Monday 16 September 2013

Not necessarily 5% of everything

When it comes to the way in which governments spend money, “need” - and I put it in quotes because although it’s easy to say, it isn’t at all easy to define – should be a more important driver than equality, a point which I highlighted in this post last week.  Ultimately that assertion is the basis of much of the argument for Barnett reform – Wales has greater need per head on average for those services which are devolved to the Welsh government and should therefore receive a greater share of resources.
It does not mean of course that that greater need is equally distributed across the whole of Wales (similarly, the English average is just that – an average - as well; it varies greatly across England).  It often strikes me as being incongruous, at the least, to see politicians arguing for a reform of the Barnett formula to give Wales a greater share, and then jumping on bandwagons about “postcode lotteries” within Wales when they see inequalities within our country.
Fairness is difficult to define when we look simply at revenue expenditure on devolved matters.  It’s even harder to define when we look at major capital infrastructure projects – such as HS2 for instance.
The call for a Barnett consequential for HS2 has a certain political appeal, supporting the narrative that Wales is losing out, but surely the nature of individual capital projects is that they will inevitably favour some areas over others.  The question of fairness is only relevant when looking at the total of all capital expenditure over a longer period rather than individual projects.
There’s a further complication as well – capital projects which impact major conurbations are likely to be more expensive in terms of £ per mile of road or railway than the same or similar projects in rural areas.  Does that mean that London “needs” more capital expenditure per head than Wales, and that a needs-based distribution should proportionately give a greater share to London?
Or what about the putative HS3?  If a line is built providing fast rail services to Bristol and Cardiff, what proportion of that expenditure should be counted as “Welsh”?  Probably 90% of the capital expenditure would be in England – but that would not reflect the way in which any benefits are shared.
I’m not actually arguing that London should get a greater share of UK capital expenditure; nor even that Wales gets her fair share at present.  But the simplistic response demanding our Barnett share of capital expenditure based on an arithmetical percentage of individual capital projects no more reflects need than does the current Barnett formula.  The question of fairness is far more complex than that.


Glyndo said...

"If a line is built providing fast rail services to Bristol and Cardiff, what proportion of that expenditure should be counted as “Welsh”?"
How about condering the proportion of passengers that travel all the way to Wales compared to the proportion that only stay on board within England?

Pete said...

I've been reading the points being made about the High Speed Rail system with some concern.

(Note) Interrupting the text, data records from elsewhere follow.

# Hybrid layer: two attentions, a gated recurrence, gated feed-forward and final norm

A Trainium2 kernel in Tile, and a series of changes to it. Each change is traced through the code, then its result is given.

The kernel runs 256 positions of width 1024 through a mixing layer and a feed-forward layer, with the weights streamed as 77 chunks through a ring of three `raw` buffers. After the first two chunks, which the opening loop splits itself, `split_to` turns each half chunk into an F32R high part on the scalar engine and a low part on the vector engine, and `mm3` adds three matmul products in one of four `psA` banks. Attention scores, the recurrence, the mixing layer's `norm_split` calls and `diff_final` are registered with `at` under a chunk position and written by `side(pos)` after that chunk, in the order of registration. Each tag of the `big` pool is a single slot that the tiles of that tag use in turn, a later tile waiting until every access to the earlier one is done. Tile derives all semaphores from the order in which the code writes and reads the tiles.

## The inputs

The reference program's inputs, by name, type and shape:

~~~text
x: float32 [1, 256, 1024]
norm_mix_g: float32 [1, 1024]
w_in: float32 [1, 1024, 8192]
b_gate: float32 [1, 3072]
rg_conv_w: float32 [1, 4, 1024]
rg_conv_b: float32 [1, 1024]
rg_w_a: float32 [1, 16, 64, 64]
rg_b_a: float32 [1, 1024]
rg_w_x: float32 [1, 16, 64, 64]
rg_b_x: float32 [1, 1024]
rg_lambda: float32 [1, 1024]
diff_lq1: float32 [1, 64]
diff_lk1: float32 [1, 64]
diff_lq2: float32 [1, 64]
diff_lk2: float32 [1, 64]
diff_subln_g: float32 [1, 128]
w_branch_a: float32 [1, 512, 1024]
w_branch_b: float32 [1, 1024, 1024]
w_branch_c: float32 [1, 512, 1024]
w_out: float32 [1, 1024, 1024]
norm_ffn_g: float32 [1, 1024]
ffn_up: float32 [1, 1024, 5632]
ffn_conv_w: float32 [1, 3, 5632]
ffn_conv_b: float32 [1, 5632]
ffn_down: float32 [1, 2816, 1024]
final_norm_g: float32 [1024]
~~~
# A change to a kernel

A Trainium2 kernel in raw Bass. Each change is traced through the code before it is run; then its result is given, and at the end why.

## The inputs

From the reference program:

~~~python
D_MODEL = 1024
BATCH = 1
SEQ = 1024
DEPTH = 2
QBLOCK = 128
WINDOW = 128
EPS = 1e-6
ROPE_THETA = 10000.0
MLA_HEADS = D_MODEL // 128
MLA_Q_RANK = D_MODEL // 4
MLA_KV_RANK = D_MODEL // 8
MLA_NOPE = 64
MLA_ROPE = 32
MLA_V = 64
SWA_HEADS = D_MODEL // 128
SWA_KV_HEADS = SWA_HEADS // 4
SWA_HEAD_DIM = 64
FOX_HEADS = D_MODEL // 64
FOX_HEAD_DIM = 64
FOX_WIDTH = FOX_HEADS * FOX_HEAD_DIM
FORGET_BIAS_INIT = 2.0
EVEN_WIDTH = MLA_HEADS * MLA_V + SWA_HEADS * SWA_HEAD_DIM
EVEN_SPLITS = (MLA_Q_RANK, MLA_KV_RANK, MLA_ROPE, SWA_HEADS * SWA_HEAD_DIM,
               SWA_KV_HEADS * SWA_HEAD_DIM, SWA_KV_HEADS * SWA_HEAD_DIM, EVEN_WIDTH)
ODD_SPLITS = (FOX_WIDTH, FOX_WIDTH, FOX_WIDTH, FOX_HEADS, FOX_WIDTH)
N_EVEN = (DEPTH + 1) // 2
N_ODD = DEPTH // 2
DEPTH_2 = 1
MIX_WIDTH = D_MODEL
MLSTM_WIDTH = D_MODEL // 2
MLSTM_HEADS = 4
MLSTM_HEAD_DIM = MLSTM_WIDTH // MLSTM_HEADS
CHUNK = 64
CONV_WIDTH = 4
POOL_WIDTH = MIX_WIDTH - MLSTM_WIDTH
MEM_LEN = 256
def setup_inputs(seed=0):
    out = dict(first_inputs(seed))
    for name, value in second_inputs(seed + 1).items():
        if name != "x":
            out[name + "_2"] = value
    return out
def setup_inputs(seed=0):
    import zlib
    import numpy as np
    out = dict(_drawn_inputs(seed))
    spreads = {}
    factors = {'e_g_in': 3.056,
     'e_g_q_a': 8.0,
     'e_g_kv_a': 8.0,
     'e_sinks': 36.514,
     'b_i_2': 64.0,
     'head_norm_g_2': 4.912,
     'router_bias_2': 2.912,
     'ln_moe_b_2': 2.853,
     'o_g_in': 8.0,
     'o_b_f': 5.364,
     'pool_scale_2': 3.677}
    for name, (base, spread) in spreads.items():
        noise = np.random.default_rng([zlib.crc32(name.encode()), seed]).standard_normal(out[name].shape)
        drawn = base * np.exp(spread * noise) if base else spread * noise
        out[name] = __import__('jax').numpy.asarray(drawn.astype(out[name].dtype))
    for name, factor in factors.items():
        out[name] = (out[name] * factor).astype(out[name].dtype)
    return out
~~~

Your post on "Needs" brings it to a head.
If capital expenditure goes towards providing an improved service from South Wales to London, the outcome will surely be that firms will find it easier to recruit from England than from Wales. If expertise can be found in North or even Mid Wales, but the commute is easier, quicker and cheaper from the South of England, how does this benefit Wales?
What is being done to improve travel around Wales? Improving career opportunities inside Wales would be a far better way of satisfying a need than increasing the London-centric nature of the Island.

John Dixon said...


That depends on whether the trains would actually stop in England. If they were to run via a hub at Heathrow (assuming that Heathrow is still there), then that would be a point to consider; but the distance from London to Cardiff/ Bristol is so short that I'd assume a non-stop service, with passengers wanting to get out at intermediate stops continuing to use the 'old' line. If they were to stop, everywhere that the existing service stops, they'd hardly qualify as high speed any more.


Much of the debate around HS2 has centred on its use by business and the benefit that business gains. I think that's something of a red herring - the issue for me is about transport capacity and planning in more general terms. I simply don't believe much of the talk about the impact on business.

That doesn't mean that you comment about travel within Wales isn't a relevant one; we need to improve that as well. They don't have to be alternatives though.